This section validates the robustness and adaptability of the vertical sound intensity flow feature in underwater source depth estimation tasks through simulation analyses of different matching features under various disturbance conditions (range measurement errors, SNR variations, and frequency errors). Experimental results show: under ranging error perturbations, the RMSE of the vertical sound intensity stream feature remains within 10 m under 10% and 15% error conditions, significantly outperforming traditional features such as sound pressure, vertical velocity, and their combinations; in low SNR environments, the vertical sound intensity stream matching maintains relatively low error fluctuations (RMSE ≤ 15 metres), whereas other feature estimation results exhibit significant fluctuations and poor stability; Under frequency deviation, although all features are highly sensitive to frequency errors, the estimation results of vertical acoustic intensity flow exhibit relatively stable changes, demonstrating a certain degree of resistance to frequency modelling errors. These results fully highlight the adaptive advantages of vertical acoustic intensity flow features in complex environments, making them a deep estimation matching feature that combines both stability and precision.

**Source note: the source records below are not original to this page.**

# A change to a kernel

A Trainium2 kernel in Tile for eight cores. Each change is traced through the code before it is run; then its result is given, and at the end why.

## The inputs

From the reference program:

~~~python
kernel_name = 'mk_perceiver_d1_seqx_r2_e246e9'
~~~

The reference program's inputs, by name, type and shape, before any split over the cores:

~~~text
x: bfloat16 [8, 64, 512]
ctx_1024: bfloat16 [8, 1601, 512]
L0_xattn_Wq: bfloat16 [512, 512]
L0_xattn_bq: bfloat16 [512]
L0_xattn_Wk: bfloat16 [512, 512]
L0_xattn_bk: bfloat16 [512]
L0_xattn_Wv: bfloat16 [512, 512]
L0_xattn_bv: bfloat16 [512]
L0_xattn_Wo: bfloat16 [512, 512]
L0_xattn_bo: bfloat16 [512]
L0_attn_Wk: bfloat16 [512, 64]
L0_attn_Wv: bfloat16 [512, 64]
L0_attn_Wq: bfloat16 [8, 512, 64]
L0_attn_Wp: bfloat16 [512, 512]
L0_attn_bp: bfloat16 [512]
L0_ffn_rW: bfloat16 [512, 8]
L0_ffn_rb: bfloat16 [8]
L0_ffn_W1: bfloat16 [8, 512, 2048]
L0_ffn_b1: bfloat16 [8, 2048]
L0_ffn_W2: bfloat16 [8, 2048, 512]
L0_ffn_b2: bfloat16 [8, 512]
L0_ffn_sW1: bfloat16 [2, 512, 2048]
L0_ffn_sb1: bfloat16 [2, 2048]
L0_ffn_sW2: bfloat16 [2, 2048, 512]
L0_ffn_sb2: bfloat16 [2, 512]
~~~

2.3. Underwater Sound Source Depth Identification Based on Deep Learning and Vector Acoustic Features

Based on the above analysis, although the matching field algorithm exhibits excellent depth estimation performance under ideal conditions, it still faces several challenges in practical applications. Simulation experiments indicate that when the sound source is located near a modal node, the distribution of various acoustic field features becomes weak, exhibiting a minimum state, leading to significant fluctuations or a sharp increase in errors in the depth estimation results of the matching field algorithm in this region. This phenomenon stems from the node characteristics under the normalised wave theory, making traditional matching methods that rely on similarity metrics unable to accurately extract effective depth criteria in regions with weak interference. Additionally, traditional matching field algorithms generally rely on prior information such as the sound source frequency. When the actual frequency deviates or cannot be accurately obtained, model errors accumulate rapidly, leading to unstable or even completely ineffective estimation results, further limiting the applicability of this method in complex or unknown environments. To address these issues, this paper further introduces deep learning methods, constructing an end-to-end learning model to perform non-linear modelling of hidden features in complex interference structures. Specifically, considering that the vertical intensity flow exhibits stronger directionality and stability in characterising the vertical position of the sound source, this paper selects the vertical intensity flow as the network input feature, leveraging its stability under different frequencies and environmental errors to enhance the model’s perception capability of the modal node region. Compared to traditional physics-based matching algorithms, deep neural networks can learn complex feature representations under complex interference patterns through large-scale sample learning, demonstrating stronger generalisation and interference resistance capabilities. Next, this paper will provide a detailed introduction to the proposed source depth estimation model based on the ResNet-BiLSTM fusion structure (PB-RBLNet: Parallel BiLSTM and ResNet-based Branch Learning Network) and evaluate and analyse its performance under ranging errors and frequency errors.

2.3.1. Overall Framework

The model structure in this paper adopts a parallel dual-branch design: one BiLSTM network extracts deep-related features from the sound field sequence, while the other BiLSTM captures distance-related information. To extract deeper global depth information and address the issue of small feature values and weak feature representation capabilities at modal nodes, this model incorporates an attention mechanism, which is further concatenated with the original features and fed into the ResNet network. The ResNet module further extracts local features from the fused features, aiding in capturing more complex spatial variation patterns within the interference structure. Additionally, the residual connection structure of ResNet alleviates the vanishing gradient problem in deep network training, improving model training efficiency and generalisation capability. The final source depth prediction value is output through a fully connected layer. The overall block diagram is shown in Figure 10, and the detailed parameters are provided in Table 2.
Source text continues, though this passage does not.